● **Aim of the task**
Say how many lines in the entries below mention "came", with no other words.

□ □ □

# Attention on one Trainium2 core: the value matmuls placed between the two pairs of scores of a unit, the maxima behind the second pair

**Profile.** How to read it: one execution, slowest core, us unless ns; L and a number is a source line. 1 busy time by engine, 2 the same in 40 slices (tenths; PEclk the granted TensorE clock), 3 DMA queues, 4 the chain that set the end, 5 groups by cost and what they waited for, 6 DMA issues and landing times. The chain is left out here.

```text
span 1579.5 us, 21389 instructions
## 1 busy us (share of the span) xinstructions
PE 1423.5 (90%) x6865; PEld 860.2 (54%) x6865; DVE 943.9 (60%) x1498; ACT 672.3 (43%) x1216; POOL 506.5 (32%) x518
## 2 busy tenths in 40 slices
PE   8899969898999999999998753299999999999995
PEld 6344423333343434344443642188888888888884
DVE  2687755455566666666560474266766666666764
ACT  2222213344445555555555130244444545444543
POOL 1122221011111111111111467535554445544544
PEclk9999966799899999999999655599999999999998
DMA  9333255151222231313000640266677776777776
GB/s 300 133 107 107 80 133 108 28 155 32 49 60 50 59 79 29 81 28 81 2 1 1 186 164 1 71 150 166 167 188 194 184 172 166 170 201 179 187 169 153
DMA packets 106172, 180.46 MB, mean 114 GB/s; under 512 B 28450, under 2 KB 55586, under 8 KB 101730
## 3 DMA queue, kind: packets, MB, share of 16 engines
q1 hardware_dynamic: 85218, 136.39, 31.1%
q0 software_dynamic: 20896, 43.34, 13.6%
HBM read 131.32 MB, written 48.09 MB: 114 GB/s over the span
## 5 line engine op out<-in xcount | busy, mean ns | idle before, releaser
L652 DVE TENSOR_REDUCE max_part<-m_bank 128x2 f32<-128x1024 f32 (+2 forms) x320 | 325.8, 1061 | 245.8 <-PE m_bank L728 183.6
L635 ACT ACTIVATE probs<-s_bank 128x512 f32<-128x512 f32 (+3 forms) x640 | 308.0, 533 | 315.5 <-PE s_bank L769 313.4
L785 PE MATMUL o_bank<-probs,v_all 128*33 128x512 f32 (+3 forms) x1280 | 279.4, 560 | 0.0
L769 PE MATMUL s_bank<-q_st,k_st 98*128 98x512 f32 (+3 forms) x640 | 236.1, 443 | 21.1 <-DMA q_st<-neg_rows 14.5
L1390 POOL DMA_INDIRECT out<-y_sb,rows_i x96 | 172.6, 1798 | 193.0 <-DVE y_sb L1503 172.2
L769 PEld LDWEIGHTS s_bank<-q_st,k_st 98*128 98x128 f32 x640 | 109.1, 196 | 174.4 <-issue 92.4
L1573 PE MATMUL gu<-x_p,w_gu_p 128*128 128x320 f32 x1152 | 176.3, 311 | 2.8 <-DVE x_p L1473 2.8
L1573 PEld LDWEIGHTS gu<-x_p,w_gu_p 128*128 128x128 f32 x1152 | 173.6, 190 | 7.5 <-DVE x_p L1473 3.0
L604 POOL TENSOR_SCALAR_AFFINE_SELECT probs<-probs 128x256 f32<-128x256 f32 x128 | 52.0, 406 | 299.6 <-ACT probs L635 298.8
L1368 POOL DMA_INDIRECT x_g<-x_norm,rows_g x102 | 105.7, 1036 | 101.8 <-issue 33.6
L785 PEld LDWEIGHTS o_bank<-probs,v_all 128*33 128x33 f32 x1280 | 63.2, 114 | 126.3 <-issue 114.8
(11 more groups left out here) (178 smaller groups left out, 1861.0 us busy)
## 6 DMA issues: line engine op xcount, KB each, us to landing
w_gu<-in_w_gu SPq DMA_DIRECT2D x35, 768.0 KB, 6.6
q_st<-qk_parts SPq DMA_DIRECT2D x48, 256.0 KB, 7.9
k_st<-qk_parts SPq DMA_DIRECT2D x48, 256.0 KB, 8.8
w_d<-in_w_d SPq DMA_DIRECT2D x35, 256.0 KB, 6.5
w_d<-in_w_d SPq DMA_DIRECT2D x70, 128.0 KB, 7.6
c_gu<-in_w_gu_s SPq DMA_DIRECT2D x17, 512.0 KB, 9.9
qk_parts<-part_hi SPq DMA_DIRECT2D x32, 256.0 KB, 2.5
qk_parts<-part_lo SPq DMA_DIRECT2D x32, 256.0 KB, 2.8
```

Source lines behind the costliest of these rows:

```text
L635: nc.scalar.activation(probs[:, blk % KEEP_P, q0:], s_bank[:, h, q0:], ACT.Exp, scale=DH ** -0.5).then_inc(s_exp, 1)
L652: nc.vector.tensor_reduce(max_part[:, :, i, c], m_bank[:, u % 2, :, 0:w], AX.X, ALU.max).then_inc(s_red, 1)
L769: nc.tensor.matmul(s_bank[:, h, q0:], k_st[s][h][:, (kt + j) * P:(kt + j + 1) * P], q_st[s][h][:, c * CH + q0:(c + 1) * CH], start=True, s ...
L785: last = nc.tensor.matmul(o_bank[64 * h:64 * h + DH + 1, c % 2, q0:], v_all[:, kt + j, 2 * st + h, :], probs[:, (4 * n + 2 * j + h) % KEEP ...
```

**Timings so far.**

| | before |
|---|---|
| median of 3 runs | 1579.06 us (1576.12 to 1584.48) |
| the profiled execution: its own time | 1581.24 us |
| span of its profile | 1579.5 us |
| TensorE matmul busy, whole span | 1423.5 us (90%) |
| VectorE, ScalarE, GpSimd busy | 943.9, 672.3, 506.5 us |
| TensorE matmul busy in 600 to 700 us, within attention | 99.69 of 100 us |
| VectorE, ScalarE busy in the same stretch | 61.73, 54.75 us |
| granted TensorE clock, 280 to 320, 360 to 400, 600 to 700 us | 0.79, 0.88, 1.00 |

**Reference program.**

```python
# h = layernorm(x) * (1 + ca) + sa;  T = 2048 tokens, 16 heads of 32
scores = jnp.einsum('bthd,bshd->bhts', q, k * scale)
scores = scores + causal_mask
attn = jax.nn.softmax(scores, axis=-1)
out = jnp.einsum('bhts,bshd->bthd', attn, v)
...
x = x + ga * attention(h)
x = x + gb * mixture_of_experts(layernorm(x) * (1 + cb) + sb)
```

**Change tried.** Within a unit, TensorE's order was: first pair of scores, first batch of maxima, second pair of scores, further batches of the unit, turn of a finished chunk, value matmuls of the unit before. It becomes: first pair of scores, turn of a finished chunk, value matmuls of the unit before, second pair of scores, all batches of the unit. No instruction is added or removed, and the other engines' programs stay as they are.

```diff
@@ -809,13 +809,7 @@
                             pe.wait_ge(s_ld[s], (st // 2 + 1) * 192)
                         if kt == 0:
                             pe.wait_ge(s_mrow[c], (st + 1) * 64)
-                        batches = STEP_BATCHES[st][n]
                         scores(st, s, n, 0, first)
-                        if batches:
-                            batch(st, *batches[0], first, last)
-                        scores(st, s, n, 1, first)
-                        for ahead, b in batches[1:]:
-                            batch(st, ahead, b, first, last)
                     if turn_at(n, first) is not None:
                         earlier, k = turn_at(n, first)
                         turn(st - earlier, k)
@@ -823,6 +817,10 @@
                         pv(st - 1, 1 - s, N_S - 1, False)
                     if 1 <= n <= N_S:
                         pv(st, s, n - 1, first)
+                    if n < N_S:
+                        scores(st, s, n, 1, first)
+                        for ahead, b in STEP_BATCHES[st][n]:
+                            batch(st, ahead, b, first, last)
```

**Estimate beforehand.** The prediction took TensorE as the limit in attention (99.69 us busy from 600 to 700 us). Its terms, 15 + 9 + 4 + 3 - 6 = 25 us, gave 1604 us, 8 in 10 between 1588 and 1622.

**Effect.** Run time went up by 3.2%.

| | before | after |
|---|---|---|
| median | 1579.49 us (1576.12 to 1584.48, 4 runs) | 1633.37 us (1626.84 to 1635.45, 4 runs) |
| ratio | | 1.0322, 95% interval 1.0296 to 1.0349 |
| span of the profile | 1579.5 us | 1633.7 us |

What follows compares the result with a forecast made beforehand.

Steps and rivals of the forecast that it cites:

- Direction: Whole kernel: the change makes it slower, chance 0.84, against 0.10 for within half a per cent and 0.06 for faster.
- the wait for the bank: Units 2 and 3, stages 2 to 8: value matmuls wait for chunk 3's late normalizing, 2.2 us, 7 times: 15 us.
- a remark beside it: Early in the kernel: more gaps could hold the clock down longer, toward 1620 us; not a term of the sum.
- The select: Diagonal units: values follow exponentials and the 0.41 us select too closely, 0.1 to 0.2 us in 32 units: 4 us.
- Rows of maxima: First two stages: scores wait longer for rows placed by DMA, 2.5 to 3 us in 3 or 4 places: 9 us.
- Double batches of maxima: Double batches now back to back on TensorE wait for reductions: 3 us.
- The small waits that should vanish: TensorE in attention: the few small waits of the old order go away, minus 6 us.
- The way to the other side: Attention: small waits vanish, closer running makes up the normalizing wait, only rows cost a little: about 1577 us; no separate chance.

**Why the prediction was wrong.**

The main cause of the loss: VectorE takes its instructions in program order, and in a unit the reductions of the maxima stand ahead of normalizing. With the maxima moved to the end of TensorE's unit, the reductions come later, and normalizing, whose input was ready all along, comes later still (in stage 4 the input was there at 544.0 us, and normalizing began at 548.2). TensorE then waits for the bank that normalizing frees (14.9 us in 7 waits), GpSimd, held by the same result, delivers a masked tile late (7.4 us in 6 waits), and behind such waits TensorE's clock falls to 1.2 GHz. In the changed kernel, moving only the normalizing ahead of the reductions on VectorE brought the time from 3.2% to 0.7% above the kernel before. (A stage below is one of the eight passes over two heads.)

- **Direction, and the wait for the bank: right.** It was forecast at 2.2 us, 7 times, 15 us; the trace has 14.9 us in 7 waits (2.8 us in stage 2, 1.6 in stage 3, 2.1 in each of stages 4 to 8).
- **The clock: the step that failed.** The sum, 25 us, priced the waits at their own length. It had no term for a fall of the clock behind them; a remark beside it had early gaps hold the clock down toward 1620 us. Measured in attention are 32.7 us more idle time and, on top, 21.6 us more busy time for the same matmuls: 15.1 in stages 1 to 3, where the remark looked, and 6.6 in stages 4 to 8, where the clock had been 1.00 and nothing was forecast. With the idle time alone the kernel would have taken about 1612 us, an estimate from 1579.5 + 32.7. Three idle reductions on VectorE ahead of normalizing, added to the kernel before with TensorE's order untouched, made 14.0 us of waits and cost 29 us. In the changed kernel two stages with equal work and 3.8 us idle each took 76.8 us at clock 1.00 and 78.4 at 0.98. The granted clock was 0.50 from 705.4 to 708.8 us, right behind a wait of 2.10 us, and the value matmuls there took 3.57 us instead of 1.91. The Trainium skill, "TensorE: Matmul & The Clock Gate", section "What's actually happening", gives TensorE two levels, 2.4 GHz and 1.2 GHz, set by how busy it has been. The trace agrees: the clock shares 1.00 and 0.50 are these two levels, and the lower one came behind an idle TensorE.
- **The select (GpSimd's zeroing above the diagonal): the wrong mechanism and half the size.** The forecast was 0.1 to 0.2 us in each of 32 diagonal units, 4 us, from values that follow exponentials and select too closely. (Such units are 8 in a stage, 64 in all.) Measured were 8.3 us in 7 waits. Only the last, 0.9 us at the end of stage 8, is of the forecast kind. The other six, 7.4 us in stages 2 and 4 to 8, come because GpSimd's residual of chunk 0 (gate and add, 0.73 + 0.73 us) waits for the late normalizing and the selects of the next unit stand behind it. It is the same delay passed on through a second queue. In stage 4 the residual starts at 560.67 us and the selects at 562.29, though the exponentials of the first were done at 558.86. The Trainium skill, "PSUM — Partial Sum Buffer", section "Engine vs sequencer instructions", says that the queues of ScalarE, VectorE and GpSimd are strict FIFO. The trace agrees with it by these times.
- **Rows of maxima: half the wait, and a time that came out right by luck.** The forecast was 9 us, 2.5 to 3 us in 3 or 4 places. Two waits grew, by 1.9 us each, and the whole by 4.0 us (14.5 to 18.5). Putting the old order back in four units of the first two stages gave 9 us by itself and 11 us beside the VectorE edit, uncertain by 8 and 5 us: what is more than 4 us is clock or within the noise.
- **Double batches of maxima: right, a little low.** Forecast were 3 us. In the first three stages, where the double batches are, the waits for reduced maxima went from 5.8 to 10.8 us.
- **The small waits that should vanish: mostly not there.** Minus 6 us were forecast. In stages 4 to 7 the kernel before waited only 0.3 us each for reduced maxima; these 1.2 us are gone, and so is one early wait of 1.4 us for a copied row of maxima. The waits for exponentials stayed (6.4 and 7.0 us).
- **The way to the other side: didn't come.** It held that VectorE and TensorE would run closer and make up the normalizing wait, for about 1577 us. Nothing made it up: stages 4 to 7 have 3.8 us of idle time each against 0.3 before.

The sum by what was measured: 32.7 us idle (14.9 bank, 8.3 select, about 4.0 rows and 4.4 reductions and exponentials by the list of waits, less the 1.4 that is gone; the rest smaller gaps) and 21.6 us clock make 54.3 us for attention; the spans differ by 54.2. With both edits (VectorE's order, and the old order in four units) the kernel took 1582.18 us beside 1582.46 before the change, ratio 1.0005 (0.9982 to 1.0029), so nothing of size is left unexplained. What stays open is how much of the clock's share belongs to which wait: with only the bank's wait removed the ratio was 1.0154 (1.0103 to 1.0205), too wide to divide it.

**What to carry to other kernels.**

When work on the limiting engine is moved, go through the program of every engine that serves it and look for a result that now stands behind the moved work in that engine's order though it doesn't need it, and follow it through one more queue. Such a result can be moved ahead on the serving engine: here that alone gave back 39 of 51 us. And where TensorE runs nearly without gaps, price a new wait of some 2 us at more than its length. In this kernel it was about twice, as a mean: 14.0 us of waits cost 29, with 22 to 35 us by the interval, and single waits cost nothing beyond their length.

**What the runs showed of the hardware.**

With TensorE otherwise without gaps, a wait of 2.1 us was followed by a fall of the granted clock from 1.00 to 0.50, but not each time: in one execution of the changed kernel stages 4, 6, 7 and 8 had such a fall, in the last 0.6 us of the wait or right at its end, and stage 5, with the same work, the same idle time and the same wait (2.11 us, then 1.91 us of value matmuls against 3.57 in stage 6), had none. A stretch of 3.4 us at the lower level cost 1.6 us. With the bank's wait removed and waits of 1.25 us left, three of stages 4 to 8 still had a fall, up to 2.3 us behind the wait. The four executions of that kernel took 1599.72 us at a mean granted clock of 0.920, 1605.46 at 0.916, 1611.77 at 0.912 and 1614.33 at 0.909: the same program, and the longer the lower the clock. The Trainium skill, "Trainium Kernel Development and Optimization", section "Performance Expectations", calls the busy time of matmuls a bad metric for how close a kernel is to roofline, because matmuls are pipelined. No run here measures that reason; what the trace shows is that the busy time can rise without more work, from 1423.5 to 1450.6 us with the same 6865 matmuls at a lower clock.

□ □ □

● **Solution for this problem**
2